SITARO - Bupati Kabupaten Sitaro, Evangelian Sasingen, usai meninjau sejumlah lokasi yang terdampak tanah longsor dan gelombang pasang di pulau Tagulandang, memilih untuk menemui warga yang tinggal di daerah rawan bencana tersebut.
ADVERTISEMENT
Dalam kesempatan pertemuan dengan warga, Bupati mengingatkan pentingnya mitigasi terkait bencana alam, atau kesiapsiagaan bencana yang bisa saja datang secara tiba-tiba. Apalagi menurut Sasingen, saat ini cuaca ekstrim masih berpotensi terjadi.
"Saya berharap, warga peka menilik atau melihat kondisi cuaca. Pesan ini untuk semua warga, tetapi lebih khusus untuk warga yang tinggal di wilayah yang rentan terjadi bencana," kata Sasingen.
Dalam kesempatan itu, bupati pertama di bumi karamando ini, menyampaikan upaya yang dilakukan pemerintah daerah, terkait dengan jalan berlubang di Kampung Tulusan yang dalam waktu dekat ini akan segera diperbaiki. Selain itu, pembersihan sisa-sisa material akibat longsor, juga menjadi hal yang disampaikannya.
"Instansi terkait dan pemerintah di wilayah sudah diinstruksikan segera melakukan penanganan," kata Sasingen.
ADVERTISEMENT
Khusus untuk wilayah yang terkena gelombang pasang, Sasingen mengatakan jika solusi penanganan, menurutnya, pemerintah daerah akan melanjutkan proses pembangunan jalan raya atau boulevard di Pulau Tagulandang, yang nantinya akan berfungsi sebagai peredam ancaman gelombang sampai ke pemukiman warga.
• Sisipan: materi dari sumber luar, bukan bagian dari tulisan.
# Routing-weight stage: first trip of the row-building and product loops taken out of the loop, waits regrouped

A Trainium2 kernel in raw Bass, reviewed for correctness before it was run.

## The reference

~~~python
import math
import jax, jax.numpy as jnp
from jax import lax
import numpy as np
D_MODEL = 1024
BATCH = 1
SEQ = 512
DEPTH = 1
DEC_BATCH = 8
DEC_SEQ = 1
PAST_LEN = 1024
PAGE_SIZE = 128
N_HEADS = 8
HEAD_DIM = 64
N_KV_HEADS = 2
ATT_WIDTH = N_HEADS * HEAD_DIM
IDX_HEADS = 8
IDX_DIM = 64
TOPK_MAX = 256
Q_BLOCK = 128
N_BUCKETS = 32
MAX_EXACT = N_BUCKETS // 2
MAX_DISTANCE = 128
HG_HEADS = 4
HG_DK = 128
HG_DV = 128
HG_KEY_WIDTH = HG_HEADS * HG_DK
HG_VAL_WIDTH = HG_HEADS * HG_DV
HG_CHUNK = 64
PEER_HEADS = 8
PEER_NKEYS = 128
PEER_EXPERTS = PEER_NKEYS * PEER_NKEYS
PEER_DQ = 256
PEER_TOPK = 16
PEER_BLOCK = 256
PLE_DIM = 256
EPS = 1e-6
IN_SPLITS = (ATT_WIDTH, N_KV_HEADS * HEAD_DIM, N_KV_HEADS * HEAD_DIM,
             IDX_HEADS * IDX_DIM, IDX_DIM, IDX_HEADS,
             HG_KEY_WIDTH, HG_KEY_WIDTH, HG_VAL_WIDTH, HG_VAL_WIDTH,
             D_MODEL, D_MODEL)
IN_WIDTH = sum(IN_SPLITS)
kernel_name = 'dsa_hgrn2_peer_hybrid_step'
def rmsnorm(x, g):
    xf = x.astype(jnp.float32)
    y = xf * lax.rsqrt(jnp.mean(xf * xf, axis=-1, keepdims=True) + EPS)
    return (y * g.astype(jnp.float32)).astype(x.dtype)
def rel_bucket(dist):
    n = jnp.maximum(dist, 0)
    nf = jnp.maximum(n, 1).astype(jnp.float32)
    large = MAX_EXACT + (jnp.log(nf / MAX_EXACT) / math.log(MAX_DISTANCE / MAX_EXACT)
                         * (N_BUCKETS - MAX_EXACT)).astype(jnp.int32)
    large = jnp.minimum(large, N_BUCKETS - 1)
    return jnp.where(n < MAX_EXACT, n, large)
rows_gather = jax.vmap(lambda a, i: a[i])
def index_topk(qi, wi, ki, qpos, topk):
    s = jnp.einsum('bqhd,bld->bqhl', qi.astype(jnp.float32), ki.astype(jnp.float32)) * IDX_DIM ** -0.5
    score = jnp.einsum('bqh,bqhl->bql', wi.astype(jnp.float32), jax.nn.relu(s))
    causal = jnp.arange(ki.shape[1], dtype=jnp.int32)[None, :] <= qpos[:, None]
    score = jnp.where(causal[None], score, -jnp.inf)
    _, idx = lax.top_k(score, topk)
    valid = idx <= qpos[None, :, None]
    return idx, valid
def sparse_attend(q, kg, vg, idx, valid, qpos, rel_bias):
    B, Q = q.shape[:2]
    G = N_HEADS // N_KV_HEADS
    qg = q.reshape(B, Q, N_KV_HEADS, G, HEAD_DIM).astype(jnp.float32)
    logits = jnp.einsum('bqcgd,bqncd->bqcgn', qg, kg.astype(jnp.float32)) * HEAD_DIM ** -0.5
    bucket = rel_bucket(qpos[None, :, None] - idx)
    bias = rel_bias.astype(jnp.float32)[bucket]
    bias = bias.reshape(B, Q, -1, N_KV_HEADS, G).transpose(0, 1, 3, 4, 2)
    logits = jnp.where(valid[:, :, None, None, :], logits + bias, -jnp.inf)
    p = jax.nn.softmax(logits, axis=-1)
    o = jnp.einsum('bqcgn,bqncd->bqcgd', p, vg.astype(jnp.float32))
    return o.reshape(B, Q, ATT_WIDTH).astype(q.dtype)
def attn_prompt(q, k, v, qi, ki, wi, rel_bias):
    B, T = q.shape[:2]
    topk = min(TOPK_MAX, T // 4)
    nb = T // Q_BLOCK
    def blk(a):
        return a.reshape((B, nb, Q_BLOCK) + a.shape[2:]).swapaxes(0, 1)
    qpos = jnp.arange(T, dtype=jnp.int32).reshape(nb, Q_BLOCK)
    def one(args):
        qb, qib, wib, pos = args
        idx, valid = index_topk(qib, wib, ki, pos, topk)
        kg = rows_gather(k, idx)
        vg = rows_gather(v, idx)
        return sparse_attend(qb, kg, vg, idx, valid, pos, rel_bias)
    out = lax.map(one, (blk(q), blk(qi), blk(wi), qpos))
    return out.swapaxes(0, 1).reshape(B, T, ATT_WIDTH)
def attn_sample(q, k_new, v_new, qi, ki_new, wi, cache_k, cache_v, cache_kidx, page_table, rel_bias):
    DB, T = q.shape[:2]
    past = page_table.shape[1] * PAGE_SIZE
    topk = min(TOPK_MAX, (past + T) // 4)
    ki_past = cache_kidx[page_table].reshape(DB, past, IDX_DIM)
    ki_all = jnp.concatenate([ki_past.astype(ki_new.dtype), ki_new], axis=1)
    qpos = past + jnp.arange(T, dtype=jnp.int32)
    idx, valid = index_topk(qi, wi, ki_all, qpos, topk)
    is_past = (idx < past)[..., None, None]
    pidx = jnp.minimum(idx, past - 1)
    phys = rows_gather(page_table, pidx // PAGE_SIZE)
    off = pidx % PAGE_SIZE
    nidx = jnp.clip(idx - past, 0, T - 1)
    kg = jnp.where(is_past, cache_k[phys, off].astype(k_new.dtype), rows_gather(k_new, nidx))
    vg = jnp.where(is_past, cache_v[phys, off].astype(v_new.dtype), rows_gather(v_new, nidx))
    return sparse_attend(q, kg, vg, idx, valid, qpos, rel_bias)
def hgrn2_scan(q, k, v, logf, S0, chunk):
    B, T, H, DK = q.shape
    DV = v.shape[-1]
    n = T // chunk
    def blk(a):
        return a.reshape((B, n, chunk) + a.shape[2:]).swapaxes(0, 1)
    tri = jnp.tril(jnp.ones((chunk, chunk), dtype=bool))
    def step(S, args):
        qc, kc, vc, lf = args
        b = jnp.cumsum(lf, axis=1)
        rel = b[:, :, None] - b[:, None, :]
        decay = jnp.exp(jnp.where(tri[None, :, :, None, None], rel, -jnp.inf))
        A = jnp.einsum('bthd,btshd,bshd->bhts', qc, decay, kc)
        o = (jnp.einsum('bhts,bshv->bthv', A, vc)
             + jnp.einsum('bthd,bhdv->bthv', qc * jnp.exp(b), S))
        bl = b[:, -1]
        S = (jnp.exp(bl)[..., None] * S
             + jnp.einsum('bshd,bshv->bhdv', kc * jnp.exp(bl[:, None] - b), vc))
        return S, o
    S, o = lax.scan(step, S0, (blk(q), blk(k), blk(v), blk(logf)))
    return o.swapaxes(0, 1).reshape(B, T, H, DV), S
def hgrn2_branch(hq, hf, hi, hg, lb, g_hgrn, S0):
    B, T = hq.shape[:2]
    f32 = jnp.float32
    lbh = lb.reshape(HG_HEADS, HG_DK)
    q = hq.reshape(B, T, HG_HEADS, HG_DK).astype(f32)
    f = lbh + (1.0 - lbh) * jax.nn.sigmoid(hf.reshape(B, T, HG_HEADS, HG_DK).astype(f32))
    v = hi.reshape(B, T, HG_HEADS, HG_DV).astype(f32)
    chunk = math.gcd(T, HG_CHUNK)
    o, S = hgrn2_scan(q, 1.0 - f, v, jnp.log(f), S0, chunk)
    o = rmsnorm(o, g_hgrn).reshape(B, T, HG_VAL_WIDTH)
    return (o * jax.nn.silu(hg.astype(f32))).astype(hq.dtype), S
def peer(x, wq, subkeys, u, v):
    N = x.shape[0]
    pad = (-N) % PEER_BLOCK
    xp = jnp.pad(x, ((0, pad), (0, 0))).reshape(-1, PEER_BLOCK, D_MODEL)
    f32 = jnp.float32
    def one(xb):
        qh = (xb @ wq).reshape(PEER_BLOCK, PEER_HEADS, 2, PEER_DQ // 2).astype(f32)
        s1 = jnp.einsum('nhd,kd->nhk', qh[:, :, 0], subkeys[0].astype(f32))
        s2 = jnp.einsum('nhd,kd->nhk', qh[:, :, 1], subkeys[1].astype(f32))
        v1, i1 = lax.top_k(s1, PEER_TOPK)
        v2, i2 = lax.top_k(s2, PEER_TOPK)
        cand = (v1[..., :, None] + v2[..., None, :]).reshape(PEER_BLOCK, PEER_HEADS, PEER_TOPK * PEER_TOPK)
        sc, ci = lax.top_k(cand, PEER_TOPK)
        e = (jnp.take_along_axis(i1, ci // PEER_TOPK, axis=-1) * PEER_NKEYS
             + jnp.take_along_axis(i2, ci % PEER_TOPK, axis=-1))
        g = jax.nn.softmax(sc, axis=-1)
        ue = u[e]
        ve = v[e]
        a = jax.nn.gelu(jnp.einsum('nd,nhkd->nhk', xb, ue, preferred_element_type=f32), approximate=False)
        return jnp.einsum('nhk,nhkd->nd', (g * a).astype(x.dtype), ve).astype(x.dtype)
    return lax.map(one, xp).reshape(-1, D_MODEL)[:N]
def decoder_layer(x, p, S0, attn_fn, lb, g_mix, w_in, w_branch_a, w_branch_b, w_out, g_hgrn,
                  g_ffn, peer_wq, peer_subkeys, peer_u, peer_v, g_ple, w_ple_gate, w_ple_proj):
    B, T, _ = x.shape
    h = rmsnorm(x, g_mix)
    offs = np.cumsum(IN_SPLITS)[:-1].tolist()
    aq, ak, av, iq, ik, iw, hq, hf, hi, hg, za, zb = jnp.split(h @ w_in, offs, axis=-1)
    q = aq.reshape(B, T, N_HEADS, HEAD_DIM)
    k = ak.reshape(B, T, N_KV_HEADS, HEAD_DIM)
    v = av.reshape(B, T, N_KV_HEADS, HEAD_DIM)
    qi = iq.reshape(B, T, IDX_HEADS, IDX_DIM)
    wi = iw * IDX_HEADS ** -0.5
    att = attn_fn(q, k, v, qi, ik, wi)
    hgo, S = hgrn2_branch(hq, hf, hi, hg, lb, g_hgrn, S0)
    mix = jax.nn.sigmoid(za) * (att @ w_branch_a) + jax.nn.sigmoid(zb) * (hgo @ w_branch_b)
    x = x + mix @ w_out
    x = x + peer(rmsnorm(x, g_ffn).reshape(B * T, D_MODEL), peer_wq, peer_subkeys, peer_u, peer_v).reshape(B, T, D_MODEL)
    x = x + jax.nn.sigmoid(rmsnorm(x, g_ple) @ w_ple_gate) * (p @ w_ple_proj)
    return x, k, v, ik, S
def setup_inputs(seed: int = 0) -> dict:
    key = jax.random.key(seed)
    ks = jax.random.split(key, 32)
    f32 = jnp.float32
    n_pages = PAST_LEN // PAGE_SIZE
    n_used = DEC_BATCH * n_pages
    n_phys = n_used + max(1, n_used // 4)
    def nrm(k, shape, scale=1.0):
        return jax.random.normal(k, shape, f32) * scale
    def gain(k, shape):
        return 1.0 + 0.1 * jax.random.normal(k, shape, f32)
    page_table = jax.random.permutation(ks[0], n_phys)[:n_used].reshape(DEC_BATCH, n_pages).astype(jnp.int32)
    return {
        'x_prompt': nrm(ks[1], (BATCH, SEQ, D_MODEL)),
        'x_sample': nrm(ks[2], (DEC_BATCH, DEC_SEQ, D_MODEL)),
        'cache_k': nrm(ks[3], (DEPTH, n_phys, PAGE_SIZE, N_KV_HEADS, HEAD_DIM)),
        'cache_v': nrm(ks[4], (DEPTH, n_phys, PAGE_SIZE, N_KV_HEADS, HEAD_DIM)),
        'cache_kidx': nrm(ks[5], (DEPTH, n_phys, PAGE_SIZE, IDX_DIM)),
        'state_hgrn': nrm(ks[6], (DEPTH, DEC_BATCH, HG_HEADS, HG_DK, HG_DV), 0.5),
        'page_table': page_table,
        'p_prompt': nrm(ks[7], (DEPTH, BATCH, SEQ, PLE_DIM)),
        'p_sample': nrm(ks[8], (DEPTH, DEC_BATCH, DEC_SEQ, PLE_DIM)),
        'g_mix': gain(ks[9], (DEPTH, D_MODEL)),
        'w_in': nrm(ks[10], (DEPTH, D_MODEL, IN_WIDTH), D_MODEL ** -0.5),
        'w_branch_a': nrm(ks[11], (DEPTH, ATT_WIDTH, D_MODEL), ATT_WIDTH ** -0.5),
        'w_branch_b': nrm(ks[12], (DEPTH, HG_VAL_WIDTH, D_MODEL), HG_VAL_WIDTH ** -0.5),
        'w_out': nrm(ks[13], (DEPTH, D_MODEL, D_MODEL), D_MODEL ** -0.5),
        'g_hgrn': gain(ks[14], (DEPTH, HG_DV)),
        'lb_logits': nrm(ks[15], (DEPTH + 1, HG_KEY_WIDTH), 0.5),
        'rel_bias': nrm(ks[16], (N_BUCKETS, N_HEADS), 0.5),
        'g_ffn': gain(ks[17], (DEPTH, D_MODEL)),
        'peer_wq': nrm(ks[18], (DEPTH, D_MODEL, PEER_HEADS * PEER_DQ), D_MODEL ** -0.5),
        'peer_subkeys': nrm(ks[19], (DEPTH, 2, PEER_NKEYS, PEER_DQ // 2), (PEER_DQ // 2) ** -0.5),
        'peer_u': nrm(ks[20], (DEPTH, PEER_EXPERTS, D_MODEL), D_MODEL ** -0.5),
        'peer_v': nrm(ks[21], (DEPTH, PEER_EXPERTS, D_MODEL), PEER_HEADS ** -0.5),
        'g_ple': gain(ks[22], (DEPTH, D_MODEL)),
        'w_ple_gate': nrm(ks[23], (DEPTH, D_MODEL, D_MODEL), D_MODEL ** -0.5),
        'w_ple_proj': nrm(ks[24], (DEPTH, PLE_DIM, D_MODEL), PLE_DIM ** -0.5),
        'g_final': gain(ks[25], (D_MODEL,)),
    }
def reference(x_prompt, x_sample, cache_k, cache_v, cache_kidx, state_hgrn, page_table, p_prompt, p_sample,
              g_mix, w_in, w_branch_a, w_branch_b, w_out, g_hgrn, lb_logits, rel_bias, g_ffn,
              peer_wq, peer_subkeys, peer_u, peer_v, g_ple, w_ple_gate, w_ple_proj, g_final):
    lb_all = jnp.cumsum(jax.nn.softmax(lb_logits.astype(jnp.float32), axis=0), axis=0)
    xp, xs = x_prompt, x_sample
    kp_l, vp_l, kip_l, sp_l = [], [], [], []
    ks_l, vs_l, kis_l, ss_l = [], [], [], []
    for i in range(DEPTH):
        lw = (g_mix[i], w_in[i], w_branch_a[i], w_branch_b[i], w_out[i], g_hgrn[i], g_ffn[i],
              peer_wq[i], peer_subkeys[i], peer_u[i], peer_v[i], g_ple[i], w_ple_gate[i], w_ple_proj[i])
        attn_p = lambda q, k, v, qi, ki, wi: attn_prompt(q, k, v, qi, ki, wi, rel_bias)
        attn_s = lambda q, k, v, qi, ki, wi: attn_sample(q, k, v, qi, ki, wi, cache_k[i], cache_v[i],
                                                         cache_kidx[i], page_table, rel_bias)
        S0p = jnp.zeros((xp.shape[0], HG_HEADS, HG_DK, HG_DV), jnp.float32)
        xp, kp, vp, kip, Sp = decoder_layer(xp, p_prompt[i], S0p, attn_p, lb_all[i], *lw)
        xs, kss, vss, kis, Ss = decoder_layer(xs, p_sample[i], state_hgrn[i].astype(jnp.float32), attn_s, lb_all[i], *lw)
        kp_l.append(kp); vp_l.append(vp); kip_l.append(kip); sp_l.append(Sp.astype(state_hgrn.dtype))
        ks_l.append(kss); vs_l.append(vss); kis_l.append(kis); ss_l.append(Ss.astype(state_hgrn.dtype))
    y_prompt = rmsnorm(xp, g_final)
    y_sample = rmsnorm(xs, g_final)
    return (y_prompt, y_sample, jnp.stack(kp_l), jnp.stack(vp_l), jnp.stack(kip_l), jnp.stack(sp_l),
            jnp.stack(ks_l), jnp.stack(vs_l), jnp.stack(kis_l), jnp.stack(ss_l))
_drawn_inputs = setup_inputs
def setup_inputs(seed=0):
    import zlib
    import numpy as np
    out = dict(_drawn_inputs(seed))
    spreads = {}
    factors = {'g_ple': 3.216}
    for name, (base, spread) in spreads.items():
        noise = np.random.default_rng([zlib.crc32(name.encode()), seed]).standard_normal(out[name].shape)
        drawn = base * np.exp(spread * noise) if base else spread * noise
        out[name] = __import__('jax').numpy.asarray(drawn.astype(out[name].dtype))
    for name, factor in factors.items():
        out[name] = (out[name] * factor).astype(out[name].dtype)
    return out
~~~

"Tahun ini proses pembangunannya. Karena pembangunan infrastruktur ini salah satu upaya penanggulangan atas potensi ancaman gelombang pasang," katanya.
Sementara itu, Camat Tagulandang, Norbert A Sakendatu menuturkan terkait penanganan bencana tanah longsor di Kampung Mahangiang, pihaknya sudah mulai melakukannya. Menurut dia, pihaknya dibantu aparat pemerintah kampung dan instansi terkait telah membersihkan sisa-sisa material longsor.
"Saat ini jalur di wilayah itu sudah bisa digunakan warga secara normal," ujar Sakendatu.